• [Prompt] Your answer should be one number: how many lines of the data include the string "uses"?

··· Exercise material ···

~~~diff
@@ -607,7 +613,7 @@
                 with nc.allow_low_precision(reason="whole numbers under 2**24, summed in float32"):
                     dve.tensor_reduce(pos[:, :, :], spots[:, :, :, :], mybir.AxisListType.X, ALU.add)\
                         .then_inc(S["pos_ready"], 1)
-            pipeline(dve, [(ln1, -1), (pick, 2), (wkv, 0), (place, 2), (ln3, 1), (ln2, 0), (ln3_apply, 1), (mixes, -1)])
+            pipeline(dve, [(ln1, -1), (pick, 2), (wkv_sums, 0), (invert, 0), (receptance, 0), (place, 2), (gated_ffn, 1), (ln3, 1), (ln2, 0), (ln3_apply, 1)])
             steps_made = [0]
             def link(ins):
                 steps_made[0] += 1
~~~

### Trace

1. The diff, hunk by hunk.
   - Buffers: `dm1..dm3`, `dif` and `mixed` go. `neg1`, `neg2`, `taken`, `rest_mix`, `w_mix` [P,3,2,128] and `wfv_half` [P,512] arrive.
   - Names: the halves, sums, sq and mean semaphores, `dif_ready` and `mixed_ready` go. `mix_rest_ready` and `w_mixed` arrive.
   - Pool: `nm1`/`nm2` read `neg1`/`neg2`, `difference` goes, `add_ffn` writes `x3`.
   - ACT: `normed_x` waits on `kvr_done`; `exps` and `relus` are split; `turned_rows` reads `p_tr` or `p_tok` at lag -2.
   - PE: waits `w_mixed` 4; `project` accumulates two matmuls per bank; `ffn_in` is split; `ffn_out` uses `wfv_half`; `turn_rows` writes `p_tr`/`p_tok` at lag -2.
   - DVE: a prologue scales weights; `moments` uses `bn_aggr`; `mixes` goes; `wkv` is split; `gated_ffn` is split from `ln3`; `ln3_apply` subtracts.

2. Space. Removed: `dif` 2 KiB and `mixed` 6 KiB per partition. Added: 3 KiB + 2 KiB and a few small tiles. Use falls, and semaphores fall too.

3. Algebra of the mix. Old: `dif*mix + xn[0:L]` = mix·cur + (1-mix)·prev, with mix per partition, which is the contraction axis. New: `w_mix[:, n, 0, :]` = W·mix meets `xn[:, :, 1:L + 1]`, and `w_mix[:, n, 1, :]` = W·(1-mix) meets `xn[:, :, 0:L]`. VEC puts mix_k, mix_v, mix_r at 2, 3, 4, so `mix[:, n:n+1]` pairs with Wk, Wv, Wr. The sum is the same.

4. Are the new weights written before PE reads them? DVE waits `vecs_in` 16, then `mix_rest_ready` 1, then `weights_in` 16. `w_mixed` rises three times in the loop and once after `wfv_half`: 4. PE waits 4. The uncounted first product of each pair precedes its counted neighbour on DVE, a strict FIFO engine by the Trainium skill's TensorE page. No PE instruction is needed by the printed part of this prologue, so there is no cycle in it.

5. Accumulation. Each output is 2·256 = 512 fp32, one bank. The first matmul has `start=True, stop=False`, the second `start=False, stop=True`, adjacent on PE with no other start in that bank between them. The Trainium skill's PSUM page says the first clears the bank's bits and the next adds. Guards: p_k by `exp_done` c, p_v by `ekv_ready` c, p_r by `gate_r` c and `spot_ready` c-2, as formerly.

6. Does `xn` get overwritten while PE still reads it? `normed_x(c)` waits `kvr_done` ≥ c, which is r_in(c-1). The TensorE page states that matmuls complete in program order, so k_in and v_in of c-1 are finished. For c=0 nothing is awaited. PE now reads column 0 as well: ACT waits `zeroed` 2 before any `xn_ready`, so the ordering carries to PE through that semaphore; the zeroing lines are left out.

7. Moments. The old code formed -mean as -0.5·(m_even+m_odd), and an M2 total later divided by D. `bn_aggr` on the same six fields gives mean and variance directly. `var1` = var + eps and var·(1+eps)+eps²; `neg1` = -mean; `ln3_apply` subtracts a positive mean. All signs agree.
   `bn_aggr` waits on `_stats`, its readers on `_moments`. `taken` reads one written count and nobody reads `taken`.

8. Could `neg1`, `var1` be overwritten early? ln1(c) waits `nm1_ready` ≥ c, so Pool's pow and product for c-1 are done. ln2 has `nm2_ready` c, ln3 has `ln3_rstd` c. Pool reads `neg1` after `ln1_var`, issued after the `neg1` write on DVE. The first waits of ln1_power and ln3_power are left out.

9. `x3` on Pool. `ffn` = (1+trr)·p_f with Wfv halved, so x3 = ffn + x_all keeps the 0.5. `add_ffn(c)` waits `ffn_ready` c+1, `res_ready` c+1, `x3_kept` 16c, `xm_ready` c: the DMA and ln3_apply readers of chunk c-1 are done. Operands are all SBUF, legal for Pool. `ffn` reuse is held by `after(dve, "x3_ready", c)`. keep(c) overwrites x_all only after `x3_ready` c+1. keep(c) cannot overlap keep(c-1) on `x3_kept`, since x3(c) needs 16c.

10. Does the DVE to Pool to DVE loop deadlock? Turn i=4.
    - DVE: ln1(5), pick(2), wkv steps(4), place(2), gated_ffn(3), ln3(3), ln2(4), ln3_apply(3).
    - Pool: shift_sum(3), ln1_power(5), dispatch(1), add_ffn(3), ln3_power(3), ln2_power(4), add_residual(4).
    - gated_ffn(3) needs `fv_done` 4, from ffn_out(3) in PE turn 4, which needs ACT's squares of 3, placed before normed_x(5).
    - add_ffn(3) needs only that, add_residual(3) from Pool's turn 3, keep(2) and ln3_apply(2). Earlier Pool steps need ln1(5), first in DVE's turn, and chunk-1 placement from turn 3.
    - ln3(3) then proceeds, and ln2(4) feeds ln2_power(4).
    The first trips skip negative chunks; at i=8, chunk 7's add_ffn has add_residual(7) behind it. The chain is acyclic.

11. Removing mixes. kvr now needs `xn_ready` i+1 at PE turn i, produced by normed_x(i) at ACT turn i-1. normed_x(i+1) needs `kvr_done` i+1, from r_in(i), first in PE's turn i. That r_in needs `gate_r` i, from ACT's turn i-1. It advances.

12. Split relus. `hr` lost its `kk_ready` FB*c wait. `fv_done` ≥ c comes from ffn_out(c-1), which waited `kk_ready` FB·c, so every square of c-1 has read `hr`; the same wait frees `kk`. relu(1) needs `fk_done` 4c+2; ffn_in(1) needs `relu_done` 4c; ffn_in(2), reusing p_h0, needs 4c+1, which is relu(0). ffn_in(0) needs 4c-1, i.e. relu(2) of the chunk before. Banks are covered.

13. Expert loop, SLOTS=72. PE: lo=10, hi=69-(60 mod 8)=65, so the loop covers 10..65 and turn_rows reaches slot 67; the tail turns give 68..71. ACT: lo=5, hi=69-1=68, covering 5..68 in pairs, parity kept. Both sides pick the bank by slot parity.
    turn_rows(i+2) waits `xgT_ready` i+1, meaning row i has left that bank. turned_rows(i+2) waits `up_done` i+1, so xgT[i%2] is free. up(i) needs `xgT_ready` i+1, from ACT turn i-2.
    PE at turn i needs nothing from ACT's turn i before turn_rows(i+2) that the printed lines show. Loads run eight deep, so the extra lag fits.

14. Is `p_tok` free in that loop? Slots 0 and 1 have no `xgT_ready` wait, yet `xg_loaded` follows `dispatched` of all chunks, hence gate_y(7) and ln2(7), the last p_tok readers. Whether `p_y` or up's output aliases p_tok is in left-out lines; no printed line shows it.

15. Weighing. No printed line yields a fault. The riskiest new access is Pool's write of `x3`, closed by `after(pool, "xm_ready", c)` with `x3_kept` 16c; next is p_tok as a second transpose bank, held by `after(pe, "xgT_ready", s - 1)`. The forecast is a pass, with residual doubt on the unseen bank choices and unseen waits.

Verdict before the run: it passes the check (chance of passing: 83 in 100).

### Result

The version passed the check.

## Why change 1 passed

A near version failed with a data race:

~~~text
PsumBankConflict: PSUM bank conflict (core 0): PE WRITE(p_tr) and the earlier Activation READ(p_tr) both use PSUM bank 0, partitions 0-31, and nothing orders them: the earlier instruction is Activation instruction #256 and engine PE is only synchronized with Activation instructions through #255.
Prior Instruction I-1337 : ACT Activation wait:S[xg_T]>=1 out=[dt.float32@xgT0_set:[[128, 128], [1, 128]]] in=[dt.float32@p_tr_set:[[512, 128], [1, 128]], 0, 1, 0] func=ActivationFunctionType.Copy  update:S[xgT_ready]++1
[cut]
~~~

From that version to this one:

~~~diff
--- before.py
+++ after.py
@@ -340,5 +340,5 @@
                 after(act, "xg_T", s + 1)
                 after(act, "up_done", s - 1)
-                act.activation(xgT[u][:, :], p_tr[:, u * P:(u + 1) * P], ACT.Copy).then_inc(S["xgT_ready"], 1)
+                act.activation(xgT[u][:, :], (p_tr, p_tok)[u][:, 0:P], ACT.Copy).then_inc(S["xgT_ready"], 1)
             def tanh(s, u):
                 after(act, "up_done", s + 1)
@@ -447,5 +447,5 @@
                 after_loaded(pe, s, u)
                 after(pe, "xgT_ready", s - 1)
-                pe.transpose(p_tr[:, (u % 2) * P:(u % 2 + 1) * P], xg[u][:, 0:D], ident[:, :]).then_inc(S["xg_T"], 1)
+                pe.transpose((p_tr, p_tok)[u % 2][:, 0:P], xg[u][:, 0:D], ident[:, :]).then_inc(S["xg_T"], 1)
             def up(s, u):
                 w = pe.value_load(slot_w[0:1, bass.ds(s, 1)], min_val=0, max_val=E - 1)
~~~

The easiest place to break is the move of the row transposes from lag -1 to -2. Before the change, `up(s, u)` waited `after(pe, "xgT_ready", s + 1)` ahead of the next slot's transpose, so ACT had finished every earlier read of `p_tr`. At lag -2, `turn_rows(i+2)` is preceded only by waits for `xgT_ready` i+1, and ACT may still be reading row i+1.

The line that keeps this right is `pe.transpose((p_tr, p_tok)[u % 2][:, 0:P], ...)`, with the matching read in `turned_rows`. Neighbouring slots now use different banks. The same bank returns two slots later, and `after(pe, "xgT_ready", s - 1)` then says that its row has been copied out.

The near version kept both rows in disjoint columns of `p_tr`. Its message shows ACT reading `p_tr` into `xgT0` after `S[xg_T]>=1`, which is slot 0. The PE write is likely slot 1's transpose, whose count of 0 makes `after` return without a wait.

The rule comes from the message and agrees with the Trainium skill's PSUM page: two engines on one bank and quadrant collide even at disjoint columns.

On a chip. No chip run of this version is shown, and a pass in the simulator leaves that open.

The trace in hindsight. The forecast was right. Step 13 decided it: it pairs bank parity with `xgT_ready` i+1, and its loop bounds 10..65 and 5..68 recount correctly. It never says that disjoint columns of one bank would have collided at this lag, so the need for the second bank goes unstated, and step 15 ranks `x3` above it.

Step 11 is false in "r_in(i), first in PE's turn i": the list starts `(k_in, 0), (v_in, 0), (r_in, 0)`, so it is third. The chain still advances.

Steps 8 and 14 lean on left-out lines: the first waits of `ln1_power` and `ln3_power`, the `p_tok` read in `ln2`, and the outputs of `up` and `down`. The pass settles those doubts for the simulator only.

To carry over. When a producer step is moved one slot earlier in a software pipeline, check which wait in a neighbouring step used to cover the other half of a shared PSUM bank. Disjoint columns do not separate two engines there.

···

• [Finished exercise] 2